**The task**. Every line from the beginning of the data through the line containing "a wrong increment." should be reproduced exactly, and no further lines should be output.

*** Opening Records for the task ***

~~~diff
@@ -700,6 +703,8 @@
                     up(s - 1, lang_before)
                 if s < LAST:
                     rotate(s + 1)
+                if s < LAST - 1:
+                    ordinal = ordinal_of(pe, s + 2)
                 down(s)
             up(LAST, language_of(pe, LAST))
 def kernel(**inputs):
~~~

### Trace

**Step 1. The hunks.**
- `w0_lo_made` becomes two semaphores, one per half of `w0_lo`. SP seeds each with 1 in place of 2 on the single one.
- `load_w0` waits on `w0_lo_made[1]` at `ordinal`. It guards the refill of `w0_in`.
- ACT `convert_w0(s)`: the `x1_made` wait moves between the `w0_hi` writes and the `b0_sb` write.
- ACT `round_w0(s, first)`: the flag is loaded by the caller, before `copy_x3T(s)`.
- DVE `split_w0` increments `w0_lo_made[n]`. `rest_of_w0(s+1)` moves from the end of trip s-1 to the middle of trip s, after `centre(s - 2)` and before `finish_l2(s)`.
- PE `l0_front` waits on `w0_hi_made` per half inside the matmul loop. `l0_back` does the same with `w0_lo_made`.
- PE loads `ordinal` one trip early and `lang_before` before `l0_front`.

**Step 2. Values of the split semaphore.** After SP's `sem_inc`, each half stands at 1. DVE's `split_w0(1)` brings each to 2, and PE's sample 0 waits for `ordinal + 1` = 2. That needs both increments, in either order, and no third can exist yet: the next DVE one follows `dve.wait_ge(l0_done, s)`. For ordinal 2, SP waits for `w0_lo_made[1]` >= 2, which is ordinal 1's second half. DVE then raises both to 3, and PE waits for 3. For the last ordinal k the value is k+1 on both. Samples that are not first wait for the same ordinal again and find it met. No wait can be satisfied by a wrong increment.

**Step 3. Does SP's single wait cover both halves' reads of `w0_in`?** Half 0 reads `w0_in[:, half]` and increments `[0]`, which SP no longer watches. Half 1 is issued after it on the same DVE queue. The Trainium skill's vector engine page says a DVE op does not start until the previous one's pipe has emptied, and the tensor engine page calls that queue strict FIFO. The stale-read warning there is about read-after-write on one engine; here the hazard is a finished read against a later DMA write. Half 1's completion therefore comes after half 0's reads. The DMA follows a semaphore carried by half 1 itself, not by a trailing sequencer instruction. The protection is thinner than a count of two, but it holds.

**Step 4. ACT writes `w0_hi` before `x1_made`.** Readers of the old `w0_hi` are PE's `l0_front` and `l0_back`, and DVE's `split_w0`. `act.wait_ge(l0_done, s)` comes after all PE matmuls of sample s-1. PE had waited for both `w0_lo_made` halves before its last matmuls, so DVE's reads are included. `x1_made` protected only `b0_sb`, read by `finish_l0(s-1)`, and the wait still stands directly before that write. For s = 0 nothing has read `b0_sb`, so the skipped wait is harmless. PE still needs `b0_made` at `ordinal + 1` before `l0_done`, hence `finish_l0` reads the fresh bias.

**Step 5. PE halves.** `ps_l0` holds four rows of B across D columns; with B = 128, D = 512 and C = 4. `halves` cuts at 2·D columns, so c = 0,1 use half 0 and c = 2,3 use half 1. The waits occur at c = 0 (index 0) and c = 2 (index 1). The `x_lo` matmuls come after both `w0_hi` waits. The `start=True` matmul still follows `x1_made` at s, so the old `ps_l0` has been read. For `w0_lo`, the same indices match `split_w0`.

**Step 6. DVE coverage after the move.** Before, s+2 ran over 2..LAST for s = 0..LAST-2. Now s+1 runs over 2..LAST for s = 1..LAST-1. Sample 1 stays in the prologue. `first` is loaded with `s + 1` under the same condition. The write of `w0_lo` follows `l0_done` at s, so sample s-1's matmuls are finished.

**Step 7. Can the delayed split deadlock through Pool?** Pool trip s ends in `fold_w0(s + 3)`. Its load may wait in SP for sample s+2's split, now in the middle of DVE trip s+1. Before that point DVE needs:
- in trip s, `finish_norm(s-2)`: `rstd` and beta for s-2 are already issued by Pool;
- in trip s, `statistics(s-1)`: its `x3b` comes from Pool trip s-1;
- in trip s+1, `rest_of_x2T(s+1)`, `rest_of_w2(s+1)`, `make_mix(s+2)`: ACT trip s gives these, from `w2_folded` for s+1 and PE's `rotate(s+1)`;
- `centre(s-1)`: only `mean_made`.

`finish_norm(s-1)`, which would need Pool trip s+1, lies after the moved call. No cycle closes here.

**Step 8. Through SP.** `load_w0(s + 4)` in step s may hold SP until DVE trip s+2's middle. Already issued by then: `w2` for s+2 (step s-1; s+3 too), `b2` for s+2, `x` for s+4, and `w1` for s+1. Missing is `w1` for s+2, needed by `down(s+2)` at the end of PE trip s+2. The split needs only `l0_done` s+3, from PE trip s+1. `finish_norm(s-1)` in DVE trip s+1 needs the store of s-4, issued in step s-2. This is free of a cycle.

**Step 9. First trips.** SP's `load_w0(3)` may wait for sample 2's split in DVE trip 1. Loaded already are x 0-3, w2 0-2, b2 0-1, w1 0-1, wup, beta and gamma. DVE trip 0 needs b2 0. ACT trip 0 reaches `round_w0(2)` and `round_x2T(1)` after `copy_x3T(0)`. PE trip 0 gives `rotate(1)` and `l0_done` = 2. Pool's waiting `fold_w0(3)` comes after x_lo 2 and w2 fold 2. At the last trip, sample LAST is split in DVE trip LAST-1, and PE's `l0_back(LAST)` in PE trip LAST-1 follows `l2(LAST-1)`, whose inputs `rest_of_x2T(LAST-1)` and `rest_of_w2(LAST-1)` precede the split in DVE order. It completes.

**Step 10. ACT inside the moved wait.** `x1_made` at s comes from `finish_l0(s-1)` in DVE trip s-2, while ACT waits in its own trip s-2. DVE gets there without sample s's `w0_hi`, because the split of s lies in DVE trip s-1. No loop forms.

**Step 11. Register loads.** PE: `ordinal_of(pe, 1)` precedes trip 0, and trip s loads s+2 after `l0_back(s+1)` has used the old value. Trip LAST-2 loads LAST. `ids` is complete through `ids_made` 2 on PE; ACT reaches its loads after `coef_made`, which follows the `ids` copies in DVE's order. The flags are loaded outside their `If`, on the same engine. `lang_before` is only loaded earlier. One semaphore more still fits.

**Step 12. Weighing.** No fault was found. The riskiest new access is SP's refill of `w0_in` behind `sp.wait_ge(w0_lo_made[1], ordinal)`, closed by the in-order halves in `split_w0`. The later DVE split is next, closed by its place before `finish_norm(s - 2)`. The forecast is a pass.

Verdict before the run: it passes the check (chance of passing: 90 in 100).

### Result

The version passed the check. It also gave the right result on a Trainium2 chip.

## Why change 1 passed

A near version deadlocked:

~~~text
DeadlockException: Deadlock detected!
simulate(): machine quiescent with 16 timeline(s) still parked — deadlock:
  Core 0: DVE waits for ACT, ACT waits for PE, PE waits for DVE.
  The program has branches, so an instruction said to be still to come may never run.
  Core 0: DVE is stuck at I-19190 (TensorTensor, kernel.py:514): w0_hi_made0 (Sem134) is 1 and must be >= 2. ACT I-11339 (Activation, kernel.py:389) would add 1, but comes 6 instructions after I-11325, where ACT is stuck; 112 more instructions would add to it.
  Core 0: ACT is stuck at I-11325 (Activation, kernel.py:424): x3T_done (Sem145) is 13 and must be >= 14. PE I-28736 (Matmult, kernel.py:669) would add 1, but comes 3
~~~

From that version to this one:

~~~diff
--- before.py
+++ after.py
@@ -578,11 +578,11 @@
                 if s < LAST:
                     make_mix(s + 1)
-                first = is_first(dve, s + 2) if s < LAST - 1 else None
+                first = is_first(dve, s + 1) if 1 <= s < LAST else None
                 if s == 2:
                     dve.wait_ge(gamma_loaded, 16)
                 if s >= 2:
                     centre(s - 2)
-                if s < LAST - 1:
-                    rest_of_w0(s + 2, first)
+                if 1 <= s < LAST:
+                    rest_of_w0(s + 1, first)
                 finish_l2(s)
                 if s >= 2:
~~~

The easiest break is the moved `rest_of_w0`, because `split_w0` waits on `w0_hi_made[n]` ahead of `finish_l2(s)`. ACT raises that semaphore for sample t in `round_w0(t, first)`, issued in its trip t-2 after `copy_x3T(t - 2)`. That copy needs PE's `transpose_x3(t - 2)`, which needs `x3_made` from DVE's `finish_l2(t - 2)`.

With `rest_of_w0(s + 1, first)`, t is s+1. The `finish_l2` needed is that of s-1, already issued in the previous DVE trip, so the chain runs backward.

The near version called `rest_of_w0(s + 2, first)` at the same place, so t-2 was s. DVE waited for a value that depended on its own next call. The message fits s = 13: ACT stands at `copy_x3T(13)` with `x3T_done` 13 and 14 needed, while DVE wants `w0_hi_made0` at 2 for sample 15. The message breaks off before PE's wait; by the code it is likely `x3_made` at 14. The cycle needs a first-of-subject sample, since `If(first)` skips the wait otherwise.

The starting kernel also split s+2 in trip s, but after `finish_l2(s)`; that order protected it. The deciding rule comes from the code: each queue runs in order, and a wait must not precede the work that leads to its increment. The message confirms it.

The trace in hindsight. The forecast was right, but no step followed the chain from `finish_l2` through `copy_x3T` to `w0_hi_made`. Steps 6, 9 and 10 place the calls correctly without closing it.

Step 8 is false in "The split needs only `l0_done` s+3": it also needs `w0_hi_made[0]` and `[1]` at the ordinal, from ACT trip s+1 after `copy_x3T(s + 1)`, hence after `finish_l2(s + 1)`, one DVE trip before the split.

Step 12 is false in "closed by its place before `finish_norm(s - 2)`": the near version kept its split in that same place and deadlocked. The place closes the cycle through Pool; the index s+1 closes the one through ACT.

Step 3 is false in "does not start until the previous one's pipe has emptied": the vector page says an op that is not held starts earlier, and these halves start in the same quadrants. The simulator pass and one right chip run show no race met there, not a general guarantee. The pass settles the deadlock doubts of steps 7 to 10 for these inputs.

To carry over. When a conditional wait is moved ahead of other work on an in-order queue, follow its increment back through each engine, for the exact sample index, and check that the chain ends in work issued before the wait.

*** Closing Records for the task ***

**Answer below**.
~~~diff
@@ -700,6 +703,8 @@
                     up(s - 1, lang_before)
                 if s < LAST:
                     rotate(s + 1)
+                if s < LAST - 1:
+                    ordinal = ordinal_of(pe, s + 2)
                 down(s)
             up(LAST, language_of(pe, LAST))
 def kernel(**inputs):
~~~

### Trace

**Step 1. The hunks.**
- `w0_lo_made` becomes two semaphores, one per half of `w0_lo`. SP seeds each with 1 in place of 2 on the single one.
- `load_w0` waits on `w0_lo_made[1]` at `ordinal`. It guards the refill of `w0_in`.
- ACT `convert_w0(s)`: the `x1_made` wait moves between the `w0_hi` writes and the `b0_sb` write.
- ACT `round_w0(s, first)`: the flag is loaded by the caller, before `copy_x3T(s)`.
- DVE `split_w0` increments `w0_lo_made[n]`. `rest_of_w0(s+1)` moves from the end of trip s-1 to the middle of trip s, after `centre(s - 2)` and before `finish_l2(s)`.
- PE `l0_front` waits on `w0_hi_made` per half inside the matmul loop. `l0_back` does the same with `w0_lo_made`.
- PE loads `ordinal` one trip early and `lang_before` before `l0_front`.

**Step 2. Values of the split semaphore.** After SP's `sem_inc`, each half stands at 1. DVE's `split_w0(1)` brings each to 2, and PE's sample 0 waits for `ordinal + 1` = 2. That needs both increments, in either order, and no third can exist yet: the next DVE one follows `dve.wait_ge(l0_done, s)`. For ordinal 2, SP waits for `w0_lo_made[1]` >= 2, which is ordinal 1's second half. DVE then raises both to 3, and PE waits for 3. For the last ordinal k the value is k+1 on both. Samples that are not first wait for the same ordinal again and find it met. No wait can be satisfied by a wrong increment.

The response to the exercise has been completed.